- [Task directions]
State only the number of lines below where the word "Cout" is found.

Dataset entries:
☆ ☆ ☆ ☆ ☆

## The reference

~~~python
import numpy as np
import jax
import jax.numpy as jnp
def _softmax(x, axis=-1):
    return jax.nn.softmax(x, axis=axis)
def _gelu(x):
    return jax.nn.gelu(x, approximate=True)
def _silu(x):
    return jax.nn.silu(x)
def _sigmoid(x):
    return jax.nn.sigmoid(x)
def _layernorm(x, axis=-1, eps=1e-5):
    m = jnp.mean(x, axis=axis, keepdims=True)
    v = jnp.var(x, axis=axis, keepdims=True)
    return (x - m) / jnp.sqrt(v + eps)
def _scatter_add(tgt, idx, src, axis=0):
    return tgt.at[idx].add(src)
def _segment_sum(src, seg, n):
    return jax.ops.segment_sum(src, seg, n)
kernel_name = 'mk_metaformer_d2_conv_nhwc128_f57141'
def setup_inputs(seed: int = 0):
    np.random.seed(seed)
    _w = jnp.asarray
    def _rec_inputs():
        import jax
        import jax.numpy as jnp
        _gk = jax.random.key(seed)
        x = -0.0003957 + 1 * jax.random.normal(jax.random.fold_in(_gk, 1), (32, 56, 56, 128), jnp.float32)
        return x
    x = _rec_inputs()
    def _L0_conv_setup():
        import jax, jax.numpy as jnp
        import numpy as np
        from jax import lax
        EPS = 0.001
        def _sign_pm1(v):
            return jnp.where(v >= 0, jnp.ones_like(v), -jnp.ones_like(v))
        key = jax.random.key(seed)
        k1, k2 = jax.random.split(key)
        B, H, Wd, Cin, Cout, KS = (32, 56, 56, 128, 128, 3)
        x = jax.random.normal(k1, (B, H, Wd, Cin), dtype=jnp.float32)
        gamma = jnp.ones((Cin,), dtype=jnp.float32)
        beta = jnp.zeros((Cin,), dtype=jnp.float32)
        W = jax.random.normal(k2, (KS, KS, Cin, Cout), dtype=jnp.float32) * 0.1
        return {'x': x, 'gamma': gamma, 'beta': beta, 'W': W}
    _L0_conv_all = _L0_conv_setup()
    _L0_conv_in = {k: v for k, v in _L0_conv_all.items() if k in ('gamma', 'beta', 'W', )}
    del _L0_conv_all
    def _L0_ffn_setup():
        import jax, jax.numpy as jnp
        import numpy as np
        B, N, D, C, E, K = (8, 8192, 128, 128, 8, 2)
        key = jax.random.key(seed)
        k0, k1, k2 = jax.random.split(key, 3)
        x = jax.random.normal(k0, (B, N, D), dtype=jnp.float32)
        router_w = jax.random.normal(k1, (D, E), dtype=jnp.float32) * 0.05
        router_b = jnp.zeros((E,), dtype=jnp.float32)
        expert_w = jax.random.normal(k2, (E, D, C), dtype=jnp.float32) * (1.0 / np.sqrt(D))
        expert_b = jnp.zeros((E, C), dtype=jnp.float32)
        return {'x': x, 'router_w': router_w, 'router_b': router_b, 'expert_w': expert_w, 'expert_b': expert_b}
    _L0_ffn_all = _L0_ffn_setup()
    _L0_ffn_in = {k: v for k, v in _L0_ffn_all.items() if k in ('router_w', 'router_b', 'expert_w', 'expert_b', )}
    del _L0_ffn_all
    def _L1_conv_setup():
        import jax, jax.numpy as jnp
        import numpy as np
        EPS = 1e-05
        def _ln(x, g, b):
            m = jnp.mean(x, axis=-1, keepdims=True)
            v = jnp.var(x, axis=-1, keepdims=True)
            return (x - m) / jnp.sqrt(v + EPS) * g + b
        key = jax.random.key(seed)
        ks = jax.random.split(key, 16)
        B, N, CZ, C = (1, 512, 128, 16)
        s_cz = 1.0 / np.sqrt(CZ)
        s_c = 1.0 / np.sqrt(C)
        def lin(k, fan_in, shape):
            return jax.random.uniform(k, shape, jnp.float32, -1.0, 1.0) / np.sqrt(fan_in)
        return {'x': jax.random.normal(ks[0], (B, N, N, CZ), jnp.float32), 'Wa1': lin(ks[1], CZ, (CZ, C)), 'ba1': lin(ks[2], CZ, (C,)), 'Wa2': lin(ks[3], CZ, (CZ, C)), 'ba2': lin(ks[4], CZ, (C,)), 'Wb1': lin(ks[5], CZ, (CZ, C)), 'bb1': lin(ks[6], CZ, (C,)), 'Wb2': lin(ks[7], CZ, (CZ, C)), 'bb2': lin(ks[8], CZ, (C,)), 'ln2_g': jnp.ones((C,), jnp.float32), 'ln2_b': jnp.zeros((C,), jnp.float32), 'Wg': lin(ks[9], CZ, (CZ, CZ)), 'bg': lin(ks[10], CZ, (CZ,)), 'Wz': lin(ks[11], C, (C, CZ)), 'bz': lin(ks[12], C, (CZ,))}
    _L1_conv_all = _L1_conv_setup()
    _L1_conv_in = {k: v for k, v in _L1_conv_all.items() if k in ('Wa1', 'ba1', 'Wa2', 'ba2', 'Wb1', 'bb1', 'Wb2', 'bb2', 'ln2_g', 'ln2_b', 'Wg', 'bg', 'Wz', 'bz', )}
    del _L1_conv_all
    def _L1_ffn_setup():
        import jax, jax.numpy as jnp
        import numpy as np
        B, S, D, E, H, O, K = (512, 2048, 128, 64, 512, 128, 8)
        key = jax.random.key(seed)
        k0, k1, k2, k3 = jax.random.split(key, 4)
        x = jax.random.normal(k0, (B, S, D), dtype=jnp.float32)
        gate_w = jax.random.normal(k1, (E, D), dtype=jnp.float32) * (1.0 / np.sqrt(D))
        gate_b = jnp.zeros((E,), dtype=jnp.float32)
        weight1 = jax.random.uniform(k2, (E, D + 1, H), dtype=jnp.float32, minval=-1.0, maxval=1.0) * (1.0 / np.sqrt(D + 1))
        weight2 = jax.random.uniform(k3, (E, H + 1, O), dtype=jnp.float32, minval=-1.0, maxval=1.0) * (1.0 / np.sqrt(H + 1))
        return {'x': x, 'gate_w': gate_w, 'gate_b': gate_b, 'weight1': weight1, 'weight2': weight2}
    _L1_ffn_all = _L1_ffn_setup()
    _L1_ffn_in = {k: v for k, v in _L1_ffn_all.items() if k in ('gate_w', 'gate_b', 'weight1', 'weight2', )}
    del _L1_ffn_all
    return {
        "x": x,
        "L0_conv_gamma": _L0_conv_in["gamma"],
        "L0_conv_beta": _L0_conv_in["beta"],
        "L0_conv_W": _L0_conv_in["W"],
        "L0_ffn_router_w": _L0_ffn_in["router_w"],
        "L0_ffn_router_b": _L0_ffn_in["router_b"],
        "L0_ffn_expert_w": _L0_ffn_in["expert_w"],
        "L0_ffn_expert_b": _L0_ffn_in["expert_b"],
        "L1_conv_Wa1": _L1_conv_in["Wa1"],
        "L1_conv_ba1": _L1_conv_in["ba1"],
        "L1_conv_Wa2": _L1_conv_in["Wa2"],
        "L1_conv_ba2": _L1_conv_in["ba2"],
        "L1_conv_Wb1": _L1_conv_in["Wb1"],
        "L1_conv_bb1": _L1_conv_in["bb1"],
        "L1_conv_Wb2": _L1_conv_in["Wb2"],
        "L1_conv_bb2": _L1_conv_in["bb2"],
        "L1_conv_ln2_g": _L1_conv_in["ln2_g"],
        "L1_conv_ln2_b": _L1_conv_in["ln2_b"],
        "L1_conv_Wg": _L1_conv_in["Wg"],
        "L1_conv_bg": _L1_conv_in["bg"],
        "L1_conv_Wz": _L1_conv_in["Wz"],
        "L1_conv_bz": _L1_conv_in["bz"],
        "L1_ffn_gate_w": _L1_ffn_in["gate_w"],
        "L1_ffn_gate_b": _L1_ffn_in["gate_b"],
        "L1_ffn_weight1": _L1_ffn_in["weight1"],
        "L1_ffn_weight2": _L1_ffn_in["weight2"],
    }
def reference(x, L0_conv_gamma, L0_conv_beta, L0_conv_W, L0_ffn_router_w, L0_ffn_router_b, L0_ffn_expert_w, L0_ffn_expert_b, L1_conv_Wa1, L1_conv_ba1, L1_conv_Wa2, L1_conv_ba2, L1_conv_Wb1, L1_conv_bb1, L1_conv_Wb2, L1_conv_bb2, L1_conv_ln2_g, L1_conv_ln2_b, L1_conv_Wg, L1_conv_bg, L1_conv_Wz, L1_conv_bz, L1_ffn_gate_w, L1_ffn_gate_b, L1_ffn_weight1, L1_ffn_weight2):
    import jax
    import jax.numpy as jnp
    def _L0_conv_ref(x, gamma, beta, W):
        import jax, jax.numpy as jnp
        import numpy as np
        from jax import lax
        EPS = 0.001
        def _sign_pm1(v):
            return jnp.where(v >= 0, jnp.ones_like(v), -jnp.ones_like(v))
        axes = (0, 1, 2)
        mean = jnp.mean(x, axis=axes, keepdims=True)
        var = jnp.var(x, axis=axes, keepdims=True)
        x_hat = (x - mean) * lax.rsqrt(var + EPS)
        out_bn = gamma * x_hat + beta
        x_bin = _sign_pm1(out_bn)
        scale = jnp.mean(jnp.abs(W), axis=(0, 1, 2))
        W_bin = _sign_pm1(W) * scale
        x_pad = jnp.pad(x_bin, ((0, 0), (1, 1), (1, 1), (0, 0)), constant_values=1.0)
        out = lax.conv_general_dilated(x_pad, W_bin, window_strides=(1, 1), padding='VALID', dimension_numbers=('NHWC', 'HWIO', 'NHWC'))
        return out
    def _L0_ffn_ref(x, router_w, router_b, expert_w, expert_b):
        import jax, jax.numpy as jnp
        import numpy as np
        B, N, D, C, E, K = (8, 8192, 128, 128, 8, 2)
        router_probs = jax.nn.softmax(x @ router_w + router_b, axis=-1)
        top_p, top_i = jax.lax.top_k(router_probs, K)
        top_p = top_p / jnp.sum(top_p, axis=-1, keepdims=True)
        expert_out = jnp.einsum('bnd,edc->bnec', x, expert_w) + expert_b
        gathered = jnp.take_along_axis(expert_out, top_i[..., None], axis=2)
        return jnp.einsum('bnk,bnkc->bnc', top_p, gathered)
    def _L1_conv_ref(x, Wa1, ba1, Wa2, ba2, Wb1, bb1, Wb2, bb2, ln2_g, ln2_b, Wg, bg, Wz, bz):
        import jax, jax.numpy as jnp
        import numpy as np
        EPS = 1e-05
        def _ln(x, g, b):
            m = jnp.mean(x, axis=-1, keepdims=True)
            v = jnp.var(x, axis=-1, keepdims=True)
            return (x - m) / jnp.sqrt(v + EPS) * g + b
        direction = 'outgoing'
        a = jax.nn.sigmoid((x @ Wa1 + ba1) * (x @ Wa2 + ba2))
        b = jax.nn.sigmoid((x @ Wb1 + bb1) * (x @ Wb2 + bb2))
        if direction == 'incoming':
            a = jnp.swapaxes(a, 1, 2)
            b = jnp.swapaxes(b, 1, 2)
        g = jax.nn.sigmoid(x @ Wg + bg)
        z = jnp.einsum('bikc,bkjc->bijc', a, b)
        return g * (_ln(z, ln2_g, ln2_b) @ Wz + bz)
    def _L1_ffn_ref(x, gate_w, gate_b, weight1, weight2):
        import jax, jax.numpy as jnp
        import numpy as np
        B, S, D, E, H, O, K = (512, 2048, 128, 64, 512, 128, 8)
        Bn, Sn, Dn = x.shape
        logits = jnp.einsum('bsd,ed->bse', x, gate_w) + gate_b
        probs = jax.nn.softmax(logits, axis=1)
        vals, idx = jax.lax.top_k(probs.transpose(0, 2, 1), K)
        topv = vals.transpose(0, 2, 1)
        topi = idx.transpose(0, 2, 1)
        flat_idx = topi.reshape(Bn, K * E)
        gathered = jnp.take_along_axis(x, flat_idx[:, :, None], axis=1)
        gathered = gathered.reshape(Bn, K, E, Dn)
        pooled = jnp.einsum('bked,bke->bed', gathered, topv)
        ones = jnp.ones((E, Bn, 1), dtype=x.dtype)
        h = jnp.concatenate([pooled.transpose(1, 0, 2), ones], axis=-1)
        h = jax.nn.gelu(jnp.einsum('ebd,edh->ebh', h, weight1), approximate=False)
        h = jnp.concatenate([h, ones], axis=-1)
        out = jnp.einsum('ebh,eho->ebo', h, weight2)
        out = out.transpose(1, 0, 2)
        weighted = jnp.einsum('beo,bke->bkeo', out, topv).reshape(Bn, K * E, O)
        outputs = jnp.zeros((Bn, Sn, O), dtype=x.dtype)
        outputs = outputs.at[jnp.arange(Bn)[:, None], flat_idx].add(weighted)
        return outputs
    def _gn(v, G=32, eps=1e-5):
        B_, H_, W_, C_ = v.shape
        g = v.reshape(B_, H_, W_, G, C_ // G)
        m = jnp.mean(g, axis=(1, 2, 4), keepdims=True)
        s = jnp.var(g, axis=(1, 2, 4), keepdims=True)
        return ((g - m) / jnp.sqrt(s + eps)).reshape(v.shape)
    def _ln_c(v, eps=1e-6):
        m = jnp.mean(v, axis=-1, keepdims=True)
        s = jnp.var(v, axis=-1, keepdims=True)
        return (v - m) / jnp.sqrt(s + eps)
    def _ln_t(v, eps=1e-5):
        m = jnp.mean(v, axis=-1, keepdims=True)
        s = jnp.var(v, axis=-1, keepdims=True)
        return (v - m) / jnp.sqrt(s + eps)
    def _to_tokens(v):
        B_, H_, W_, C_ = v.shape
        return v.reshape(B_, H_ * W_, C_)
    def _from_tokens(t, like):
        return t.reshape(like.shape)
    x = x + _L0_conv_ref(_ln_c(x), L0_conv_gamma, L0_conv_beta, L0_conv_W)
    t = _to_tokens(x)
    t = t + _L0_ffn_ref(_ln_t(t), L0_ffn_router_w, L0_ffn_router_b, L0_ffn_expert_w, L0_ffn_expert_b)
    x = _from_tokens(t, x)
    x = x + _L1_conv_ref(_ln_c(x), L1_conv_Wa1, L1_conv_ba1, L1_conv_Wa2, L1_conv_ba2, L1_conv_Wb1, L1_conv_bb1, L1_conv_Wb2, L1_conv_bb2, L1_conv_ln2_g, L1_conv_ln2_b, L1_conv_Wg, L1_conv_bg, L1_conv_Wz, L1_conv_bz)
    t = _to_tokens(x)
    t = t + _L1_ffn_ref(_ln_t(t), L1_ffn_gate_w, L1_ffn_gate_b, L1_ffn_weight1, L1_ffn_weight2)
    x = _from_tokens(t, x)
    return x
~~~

☆ ☆ ☆ ☆ ☆

- [Output for this task]
2